### Provided information
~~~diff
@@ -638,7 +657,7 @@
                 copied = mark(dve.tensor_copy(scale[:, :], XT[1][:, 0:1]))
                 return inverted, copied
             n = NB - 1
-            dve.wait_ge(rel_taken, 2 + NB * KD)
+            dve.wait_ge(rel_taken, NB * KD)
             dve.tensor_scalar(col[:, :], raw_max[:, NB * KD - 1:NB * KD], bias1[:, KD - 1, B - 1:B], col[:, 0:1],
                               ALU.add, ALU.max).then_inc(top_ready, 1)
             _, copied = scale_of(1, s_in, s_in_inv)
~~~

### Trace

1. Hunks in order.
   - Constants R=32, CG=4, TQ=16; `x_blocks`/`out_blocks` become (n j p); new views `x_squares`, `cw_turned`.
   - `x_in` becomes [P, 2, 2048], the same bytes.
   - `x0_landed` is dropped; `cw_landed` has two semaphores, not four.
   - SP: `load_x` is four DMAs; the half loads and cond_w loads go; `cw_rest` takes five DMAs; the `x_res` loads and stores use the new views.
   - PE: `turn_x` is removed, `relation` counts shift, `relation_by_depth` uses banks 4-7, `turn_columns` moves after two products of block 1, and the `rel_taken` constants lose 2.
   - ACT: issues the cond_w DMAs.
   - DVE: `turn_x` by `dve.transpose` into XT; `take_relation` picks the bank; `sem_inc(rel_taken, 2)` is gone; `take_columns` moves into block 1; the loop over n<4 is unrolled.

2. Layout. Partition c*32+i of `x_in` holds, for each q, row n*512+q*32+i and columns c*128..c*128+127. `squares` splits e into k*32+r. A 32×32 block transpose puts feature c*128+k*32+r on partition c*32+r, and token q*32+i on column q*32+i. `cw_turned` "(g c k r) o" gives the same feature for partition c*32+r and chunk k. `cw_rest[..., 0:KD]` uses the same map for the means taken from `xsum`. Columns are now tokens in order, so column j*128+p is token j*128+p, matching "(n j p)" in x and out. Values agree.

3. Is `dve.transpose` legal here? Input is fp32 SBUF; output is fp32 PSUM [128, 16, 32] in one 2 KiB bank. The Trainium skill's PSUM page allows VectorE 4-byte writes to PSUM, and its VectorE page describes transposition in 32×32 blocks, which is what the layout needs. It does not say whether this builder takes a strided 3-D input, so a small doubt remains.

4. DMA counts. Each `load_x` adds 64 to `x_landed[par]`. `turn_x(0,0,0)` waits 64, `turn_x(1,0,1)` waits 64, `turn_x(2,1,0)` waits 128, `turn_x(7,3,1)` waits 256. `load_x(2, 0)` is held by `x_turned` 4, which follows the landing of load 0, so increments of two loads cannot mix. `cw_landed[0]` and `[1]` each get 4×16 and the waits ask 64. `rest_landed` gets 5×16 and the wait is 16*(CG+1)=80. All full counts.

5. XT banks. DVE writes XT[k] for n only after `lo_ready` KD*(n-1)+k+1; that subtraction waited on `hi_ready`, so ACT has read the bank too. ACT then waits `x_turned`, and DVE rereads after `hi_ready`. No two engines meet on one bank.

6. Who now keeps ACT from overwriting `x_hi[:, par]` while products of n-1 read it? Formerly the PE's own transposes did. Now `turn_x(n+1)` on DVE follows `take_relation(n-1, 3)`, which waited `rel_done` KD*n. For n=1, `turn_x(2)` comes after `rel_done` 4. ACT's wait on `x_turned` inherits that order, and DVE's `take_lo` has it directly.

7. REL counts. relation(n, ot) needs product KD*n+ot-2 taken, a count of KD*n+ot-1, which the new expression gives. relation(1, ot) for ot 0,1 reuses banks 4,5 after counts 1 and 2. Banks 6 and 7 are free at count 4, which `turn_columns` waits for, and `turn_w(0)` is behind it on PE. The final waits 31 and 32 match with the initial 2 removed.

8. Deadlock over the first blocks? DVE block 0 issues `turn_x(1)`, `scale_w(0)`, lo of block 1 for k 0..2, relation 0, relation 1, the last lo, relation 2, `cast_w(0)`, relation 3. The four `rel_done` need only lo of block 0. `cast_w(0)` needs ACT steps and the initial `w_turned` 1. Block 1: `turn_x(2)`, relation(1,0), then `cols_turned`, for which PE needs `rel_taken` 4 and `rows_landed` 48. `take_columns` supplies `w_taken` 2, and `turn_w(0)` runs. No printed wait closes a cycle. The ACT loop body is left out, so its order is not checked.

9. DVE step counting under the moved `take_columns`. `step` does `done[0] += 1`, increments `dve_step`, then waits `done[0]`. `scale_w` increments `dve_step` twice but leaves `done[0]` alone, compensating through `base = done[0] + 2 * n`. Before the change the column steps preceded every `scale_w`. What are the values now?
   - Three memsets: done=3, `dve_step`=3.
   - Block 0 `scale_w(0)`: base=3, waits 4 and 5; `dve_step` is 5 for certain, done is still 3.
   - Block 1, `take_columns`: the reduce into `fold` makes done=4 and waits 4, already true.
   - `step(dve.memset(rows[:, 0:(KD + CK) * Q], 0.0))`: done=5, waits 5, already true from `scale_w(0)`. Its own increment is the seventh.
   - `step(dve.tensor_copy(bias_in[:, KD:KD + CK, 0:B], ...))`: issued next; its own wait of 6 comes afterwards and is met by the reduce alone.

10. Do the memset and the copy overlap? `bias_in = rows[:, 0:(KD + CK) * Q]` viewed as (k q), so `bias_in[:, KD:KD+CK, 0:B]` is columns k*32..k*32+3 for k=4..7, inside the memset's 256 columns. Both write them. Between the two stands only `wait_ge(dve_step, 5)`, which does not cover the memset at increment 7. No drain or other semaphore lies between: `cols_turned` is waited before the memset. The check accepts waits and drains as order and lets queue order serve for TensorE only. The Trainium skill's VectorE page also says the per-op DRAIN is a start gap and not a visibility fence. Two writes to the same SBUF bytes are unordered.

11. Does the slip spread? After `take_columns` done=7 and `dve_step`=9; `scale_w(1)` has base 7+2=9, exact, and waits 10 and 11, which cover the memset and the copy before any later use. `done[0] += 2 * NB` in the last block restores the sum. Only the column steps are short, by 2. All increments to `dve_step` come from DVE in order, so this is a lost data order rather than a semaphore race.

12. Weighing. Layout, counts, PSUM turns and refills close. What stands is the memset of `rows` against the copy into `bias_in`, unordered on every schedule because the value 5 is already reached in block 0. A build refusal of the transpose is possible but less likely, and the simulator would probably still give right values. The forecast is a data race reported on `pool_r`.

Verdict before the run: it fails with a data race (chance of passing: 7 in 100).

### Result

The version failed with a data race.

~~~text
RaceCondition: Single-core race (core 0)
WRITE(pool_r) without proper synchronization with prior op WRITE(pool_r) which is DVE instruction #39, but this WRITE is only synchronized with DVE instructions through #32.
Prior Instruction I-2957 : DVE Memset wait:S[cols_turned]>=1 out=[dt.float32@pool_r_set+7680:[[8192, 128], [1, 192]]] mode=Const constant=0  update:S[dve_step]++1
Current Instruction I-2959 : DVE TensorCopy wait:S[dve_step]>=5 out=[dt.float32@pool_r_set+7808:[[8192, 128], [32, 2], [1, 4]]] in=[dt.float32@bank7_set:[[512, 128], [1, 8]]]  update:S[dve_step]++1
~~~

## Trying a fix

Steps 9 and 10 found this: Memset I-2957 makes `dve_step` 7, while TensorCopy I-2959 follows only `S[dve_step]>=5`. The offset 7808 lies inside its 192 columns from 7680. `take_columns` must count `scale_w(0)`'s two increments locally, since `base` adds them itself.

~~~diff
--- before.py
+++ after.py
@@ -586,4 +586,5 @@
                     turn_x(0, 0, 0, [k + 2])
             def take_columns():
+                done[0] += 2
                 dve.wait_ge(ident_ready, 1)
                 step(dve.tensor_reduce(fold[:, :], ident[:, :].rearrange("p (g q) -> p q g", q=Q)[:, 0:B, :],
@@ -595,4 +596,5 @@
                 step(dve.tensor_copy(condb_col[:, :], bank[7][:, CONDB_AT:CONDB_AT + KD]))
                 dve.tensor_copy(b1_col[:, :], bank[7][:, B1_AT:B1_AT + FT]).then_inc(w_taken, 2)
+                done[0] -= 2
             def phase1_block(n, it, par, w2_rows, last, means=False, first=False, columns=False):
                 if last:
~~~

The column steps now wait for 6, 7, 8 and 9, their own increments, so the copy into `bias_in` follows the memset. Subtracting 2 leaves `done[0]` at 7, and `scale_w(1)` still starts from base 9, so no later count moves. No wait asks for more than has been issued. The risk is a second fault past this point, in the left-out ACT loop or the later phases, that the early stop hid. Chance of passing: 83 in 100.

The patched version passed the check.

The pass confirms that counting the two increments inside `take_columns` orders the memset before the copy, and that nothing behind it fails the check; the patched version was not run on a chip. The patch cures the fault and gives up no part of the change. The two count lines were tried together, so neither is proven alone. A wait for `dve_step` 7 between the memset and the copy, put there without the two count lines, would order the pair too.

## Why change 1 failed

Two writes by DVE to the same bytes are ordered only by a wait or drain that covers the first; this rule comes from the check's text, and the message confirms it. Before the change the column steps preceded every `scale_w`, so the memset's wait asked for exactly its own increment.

### What you are asked to do
Repeat, exactly as they stand above, the lines from the line with "12. Weighing. Layout, counts, PSUM" to the line with "Current Instruction I-2959", both lines included.

### Expected answer
12. Weighing. Layout, counts, PSUM turns and refills close. What stands is the memset of `rows` against the copy into `bias_in`, unordered on every schedule because the value 5 is already reached in block 0. A build refusal of the transpose is possible but less likely, and the simulator would probably still give right values. The forecast is a data race reported on `pool_r`.

Verdict before the run: it fails with a data race (chance of passing: 7 in 100).

### Result

The version failed with a data race.

~~~text
RaceCondition: Single-core race (core 0)
WRITE(pool_r) without proper synchronization with prior op WRITE(pool_r) which is DVE instruction #39, but this WRITE is only synchronized with DVE instructions through #32.
Prior Instruction I-2957 : DVE Memset wait:S[cols_turned]>=1 out=[dt.float32@pool_r_set+7680:[[8192, 128], [1, 192]]] mode=Const constant=0  update:S[dve_step]++1
Current Instruction I-2959 : DVE TensorCopy wait:S[dve_step]>=5 out=[dt.float32@pool_r_set+7808:[[8192, 128], [32, 2], [1, 4]]] in=[dt.float32@bank7_set:[[512, 128], [1, 8]]]  update:S[dve_step]++1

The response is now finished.